Atracción del mes - Diciembre

  

 

 

 

 

Jerusalén y Tel Aviv 
Jerusalén suscita en nosotros lo espiritual, un mundo de tradiciones y religiones; al visitarla nos emocionamos con cada piedra...nos invaden pensamientos profundos, muchas veces conflictivos que nos llevan a recapacitar sobre la vida.
Cuando descubrimos a Tel Aviv, descubrimos una ciudad que no descansa! Una ciudad laica, moderna y liberal que practica el hedonismo y el placer con un vaso de cerveza helada, nacional o importada.
Cuando la paz del sábado paraliza a Jerusalén y la envuelve de una santidad adormecedora, Tel Aviv despierta. Los cafés y los bares, los bulliciosos pubs, los restaurantes de comida internacional y los espectáculos de todos los géneros, me brindan infinidad de opciones.
Me veo salteando entre las tabernas marroquíes del puerto de Yaffo y los kioskos renovados del Boulevard Rotchild con sus estatuas urbanas. Paseando en bicicleta por el Parque Hayarkon hasta la prominada del puerto de Tel Aviv. Aplaudiendo una obra del Teatro Nacional Habima o del municipal, Hakamerí. O simplemente, observando a los jóvenes pasar por las calles sentado en algún banco de la “gran ciudad”.    
¡No es que amo menos a Jerusalén, es que me he enamorado de Tel Aviv!
Los invito a acóplarse y descubrir el encanto y los antagonismos de ambas ciudades.


Mayumana
El espectáculo Mayumana conjuga todos los géneros – la danza y la expresión corporal, el canto y la voz, los efectos de luz y sonido, el humor y la coreografía, la música y la percusión y por sobretodo, el ritmo.
Mayumana se ha convertido en los últimos años en un verdadero cuerpo diplomático, recorriendo el mundo con un mensaje de creatividad y recreación israelí.
Es muy probable que tengan la oportunidad de ver el espectáculo en sus países de origen...nosotros le recomendamos ser partícipes de la función en su domicilio original – el viejo puerto de Yaffo.
Para más información
www.mayumana.com

 

 


Masada y el Mar Muerto
Cada vez que el cable-carril me conduce a Masada el panorama que se descubre es sorprendente: un paisaje desértico, salpicado de montañas y el azul del Mar Muerto.
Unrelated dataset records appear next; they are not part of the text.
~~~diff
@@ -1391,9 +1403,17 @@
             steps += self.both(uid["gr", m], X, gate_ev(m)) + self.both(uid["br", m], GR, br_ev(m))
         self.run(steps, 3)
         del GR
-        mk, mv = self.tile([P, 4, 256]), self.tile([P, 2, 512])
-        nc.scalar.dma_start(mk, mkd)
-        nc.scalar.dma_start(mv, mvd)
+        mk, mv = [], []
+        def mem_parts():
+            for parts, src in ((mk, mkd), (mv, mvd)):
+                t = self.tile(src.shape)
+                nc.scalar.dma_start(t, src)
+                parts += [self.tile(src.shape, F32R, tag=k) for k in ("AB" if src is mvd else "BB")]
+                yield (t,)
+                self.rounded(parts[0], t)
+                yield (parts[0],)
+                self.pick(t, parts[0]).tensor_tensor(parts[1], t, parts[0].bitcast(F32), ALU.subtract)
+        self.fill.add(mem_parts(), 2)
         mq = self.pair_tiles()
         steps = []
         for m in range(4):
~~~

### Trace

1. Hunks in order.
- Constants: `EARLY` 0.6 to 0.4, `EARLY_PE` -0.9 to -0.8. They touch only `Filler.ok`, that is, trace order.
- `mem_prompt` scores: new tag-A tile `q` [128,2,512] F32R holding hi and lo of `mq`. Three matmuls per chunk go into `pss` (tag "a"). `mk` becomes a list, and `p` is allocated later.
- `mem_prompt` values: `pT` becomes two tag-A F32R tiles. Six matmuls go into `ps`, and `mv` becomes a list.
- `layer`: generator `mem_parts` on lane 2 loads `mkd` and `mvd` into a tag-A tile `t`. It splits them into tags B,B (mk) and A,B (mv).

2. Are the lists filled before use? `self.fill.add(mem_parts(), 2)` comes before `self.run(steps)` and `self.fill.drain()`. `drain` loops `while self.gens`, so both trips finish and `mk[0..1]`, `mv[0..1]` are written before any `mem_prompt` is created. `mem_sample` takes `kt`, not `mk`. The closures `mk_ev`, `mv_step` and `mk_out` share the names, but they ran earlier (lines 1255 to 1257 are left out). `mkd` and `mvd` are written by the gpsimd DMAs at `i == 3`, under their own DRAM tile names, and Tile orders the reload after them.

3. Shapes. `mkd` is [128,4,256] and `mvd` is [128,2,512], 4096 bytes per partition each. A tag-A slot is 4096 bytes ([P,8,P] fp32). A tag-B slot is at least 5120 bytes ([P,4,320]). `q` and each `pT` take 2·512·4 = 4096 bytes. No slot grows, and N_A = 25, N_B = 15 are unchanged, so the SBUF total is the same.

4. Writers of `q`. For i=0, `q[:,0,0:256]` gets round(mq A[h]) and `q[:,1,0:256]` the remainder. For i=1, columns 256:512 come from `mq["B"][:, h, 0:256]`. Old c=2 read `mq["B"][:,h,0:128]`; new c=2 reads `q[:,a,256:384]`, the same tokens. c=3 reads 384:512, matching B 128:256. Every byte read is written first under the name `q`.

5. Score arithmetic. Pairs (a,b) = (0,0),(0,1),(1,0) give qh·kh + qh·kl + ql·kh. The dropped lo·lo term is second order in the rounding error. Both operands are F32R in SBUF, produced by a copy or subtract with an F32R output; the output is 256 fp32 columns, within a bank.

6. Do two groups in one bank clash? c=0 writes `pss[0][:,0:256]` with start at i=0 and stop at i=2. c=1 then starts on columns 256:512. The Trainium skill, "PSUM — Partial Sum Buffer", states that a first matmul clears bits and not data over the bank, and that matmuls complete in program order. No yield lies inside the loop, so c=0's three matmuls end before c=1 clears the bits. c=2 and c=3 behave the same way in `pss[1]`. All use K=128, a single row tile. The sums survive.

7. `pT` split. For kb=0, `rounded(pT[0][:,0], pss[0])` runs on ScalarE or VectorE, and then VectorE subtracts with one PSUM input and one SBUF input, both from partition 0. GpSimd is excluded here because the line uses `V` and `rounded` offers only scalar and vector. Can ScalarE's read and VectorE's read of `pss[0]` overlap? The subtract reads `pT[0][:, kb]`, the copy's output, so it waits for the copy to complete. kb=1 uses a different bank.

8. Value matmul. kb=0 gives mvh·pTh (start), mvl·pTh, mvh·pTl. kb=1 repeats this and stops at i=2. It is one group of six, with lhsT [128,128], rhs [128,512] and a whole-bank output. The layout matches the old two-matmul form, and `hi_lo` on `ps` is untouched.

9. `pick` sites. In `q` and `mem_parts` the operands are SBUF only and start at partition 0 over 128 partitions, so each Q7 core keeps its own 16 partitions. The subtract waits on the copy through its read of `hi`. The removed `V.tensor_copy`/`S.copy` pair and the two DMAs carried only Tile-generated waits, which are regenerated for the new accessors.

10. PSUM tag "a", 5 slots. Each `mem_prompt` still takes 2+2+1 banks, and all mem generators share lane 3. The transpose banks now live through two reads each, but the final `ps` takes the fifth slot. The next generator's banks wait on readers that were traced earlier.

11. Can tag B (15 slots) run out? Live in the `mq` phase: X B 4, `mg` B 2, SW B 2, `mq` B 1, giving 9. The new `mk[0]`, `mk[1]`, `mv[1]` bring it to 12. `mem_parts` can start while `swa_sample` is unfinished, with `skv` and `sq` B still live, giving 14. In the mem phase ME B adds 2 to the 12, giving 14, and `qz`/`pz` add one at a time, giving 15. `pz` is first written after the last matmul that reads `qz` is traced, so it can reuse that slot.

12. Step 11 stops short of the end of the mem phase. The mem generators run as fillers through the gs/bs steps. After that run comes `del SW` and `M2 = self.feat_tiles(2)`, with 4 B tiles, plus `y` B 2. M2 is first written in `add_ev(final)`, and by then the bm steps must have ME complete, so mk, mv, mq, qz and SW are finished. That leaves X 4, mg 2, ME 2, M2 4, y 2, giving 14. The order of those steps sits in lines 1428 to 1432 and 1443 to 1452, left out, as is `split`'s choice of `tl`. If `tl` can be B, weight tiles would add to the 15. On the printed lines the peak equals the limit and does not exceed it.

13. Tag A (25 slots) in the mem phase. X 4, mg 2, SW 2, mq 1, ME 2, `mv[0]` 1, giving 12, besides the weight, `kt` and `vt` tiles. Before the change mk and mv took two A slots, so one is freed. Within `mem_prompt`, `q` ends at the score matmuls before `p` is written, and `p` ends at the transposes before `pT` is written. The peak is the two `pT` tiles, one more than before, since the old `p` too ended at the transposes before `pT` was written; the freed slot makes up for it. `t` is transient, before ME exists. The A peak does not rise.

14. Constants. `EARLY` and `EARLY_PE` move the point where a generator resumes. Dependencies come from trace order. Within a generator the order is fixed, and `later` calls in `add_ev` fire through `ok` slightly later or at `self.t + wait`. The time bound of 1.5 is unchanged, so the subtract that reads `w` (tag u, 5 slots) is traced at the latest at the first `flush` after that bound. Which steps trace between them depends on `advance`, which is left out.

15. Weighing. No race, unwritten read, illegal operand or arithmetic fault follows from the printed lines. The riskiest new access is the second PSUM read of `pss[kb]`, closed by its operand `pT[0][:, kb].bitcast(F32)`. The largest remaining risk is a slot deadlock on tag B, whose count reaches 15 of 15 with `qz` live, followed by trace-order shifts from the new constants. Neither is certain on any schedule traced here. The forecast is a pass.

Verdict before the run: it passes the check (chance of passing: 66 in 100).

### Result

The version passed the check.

Ya dentro de la ciudadela, en el Palacio de verano del Rey Herodes, me admiro de la genialidad arquitectónica. Me conmueve el trágico desenlace de la historia que llevó a unos pocos refugiados de Jerusalén prefirir la muerte al destierro. Nuestros excelentes guías logran resucitar la ciudad con sus relatos.
Y como broche de oro, amenizando la visita a Masada y antes de sumergirse en las cálidas aguas del Mar Muerto, le proponemos degustar los mejores vinos y los quesos más exquisitos de Israel en un oasis que elegimos especialmente para Ud.